Son représentant le plus significatif est Tatá Tancredo da Silva Pinto, un courrier du bureau de poste habitant Morro de São Carlos. C'était un grand érudit, chroniqueur et écrivain.

Certains disent que c'est une fille d'esclaves, Léa Maria Fonseca da Costa, qui aurait conservé la désolidarisation entre l'Omolokô et l'Umbanda.

La diaspora des divinités adorées dans l'Omolokô est le même que celui utilisé par le Candomblé et son organisation dogmatique ne diffère pour ainsi dire pas de celle de l'Umbanda qui adore moins de divinités et sous une forme largement syncrétique.

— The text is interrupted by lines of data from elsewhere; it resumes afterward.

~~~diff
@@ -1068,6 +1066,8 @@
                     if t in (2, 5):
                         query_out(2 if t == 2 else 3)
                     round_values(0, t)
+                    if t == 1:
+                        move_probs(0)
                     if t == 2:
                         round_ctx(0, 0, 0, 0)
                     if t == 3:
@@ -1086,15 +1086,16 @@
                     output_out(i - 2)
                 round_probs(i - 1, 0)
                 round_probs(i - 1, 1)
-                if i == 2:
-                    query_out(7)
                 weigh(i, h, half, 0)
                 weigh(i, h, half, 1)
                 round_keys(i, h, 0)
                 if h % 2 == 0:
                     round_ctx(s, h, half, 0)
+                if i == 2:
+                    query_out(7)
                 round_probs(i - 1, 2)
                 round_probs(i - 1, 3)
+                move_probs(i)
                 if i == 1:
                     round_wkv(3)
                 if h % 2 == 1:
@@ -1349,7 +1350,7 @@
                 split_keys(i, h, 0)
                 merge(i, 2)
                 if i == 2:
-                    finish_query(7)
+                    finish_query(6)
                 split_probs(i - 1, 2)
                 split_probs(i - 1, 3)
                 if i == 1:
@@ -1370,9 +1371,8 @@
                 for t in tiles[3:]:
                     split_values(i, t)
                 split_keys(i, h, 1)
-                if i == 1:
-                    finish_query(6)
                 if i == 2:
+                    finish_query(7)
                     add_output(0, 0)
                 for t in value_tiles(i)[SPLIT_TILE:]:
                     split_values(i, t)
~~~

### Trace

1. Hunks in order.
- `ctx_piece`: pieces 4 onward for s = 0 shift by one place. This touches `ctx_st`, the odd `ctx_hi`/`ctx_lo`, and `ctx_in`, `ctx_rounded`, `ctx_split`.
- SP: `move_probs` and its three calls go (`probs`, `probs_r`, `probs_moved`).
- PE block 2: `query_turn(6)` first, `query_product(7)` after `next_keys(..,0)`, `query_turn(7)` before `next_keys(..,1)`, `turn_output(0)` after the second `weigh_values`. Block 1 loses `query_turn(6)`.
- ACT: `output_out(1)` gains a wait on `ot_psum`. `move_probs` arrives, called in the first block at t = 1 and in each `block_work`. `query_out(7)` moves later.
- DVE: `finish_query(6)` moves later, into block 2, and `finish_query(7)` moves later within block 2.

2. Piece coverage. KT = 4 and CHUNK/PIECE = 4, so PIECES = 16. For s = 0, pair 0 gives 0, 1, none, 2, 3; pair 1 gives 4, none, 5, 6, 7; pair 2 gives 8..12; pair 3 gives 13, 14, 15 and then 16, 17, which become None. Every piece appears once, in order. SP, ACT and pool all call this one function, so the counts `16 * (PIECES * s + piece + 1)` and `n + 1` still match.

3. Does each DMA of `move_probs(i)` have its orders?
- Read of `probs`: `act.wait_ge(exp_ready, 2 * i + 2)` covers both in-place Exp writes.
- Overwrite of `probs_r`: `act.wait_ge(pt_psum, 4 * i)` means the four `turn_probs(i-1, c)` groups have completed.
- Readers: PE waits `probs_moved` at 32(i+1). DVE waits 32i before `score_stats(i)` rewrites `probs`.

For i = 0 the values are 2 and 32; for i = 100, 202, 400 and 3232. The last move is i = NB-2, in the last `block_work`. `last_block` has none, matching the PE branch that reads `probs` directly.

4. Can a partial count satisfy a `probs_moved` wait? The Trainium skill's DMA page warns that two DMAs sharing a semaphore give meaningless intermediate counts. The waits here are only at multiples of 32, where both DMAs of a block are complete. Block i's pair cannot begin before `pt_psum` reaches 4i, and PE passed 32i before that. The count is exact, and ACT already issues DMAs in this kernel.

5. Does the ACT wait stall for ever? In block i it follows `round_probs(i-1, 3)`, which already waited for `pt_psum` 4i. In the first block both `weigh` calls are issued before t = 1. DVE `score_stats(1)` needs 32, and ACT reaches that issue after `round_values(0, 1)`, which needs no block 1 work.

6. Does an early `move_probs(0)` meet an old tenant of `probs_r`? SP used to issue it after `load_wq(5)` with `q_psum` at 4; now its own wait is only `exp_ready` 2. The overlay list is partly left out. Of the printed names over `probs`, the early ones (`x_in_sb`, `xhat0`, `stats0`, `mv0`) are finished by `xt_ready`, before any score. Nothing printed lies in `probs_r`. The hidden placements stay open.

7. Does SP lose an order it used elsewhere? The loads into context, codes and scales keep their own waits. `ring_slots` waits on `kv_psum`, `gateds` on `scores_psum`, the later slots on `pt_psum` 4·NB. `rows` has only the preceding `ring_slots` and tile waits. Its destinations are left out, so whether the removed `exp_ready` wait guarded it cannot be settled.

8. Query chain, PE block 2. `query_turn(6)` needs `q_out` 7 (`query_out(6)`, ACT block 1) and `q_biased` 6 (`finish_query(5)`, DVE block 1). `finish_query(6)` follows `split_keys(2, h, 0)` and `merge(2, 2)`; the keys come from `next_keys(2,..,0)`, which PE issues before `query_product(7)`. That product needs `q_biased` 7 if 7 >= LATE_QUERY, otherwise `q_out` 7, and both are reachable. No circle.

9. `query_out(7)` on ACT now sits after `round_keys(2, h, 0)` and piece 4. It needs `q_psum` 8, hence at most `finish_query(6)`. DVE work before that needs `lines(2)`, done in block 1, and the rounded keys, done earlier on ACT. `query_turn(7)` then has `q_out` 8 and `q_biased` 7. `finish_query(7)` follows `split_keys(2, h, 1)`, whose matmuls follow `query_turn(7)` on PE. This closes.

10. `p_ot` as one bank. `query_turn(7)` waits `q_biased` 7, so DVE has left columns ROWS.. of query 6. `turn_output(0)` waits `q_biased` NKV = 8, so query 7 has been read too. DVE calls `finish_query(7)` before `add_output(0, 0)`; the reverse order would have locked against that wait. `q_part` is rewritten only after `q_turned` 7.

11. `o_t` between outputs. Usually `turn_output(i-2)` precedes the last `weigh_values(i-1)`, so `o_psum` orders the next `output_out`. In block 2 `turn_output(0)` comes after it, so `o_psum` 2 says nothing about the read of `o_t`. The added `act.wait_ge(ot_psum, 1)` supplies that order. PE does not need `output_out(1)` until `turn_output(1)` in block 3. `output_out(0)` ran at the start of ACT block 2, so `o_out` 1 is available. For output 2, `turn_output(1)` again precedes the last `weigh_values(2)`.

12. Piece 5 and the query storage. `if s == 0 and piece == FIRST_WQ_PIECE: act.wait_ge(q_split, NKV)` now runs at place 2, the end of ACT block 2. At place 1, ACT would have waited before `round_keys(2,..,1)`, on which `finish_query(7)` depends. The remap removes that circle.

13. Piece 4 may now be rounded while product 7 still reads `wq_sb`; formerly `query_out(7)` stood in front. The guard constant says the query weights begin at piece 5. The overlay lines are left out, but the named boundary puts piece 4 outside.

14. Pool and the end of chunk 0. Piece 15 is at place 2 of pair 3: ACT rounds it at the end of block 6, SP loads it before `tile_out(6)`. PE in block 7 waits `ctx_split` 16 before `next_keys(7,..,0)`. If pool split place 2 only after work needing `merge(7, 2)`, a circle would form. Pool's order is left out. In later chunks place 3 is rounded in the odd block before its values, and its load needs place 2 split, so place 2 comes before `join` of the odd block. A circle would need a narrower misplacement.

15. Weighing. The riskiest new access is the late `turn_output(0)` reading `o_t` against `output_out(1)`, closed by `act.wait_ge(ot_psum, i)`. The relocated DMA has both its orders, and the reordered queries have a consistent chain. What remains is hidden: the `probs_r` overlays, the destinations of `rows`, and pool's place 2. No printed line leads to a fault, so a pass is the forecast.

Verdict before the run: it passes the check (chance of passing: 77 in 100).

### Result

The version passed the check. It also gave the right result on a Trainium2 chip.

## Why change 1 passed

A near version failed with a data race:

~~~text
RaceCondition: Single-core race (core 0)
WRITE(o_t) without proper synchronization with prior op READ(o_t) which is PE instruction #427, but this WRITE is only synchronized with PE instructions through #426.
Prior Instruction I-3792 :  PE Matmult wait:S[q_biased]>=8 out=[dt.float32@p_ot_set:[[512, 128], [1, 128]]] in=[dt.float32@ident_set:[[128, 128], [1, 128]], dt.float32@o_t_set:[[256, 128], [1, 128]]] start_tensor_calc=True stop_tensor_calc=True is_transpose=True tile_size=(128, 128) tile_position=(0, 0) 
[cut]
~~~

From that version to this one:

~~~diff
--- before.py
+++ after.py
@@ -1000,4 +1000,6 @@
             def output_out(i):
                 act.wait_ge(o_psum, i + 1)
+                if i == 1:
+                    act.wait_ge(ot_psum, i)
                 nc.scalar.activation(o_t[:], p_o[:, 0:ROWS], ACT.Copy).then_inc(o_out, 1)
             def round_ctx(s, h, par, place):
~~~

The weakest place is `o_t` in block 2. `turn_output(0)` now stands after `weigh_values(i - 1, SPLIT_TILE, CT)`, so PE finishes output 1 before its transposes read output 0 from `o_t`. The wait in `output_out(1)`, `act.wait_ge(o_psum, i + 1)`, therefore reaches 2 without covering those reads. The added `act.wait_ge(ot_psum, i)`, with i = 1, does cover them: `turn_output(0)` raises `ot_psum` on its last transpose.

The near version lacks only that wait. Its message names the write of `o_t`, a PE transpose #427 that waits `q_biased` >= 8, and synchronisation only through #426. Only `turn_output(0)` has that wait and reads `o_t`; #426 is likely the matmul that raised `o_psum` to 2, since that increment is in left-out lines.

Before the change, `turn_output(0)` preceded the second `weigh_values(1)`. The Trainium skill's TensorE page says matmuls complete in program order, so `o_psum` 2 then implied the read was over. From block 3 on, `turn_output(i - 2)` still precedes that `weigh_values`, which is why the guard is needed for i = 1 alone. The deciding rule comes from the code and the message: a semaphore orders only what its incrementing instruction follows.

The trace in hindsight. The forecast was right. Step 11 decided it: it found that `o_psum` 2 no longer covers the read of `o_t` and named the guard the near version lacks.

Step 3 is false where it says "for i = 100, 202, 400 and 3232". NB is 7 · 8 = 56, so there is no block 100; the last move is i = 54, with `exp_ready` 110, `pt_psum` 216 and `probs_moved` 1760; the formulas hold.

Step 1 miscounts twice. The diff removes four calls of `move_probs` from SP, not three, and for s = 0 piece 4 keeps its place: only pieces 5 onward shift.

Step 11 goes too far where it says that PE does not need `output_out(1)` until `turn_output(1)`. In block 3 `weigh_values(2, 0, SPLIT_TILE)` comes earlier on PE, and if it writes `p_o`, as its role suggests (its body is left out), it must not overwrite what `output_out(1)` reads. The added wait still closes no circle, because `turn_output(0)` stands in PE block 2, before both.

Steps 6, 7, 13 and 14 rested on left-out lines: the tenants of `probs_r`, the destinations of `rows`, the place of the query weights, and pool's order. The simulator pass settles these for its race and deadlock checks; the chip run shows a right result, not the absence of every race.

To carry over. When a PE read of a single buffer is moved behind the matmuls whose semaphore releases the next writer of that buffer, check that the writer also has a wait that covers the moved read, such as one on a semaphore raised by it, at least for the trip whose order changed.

Au sein de la Nation Omoloko, les caboclos sont des esprits avec un certain degré d'évolution spirituelle qui se sont avérés des guides de lumière pour aider leur prochain. A l'origine, on pensait qu'ils étaient des Indiens, mais ont a réalisé plus tard qu'ils pouvaient venir de partout sur la planète. Donc, aujourd'hui, il existe les Caboclos (Indiens), d'Afrique, les pretos, etc ...

Les Phalanges sont des groupes d'esprits qui possèdent la même vibration : pretos de Velhos, caboclos, Exus, crianças, boiadeiros, Ciganos, orientaless, ...

Les Linea de Caboclo sont généralement les esprits des ancêtres qui vivaient quand la terre a été nouvellement formée, et ont constitué des partenariats avec une organisation structurelle parfaite. Tout a été découvert par eux, de la culture à la maison. En tant qu'êtres primitifs ils sont bien au courant de tout ce qui vient de la terre. Asin les caboclos sont les meilleurs guides pour enseigner l'importance des herbes et de la nourriture. Comme les Pretos Velhos, ils ont une grande élévation spirituelle.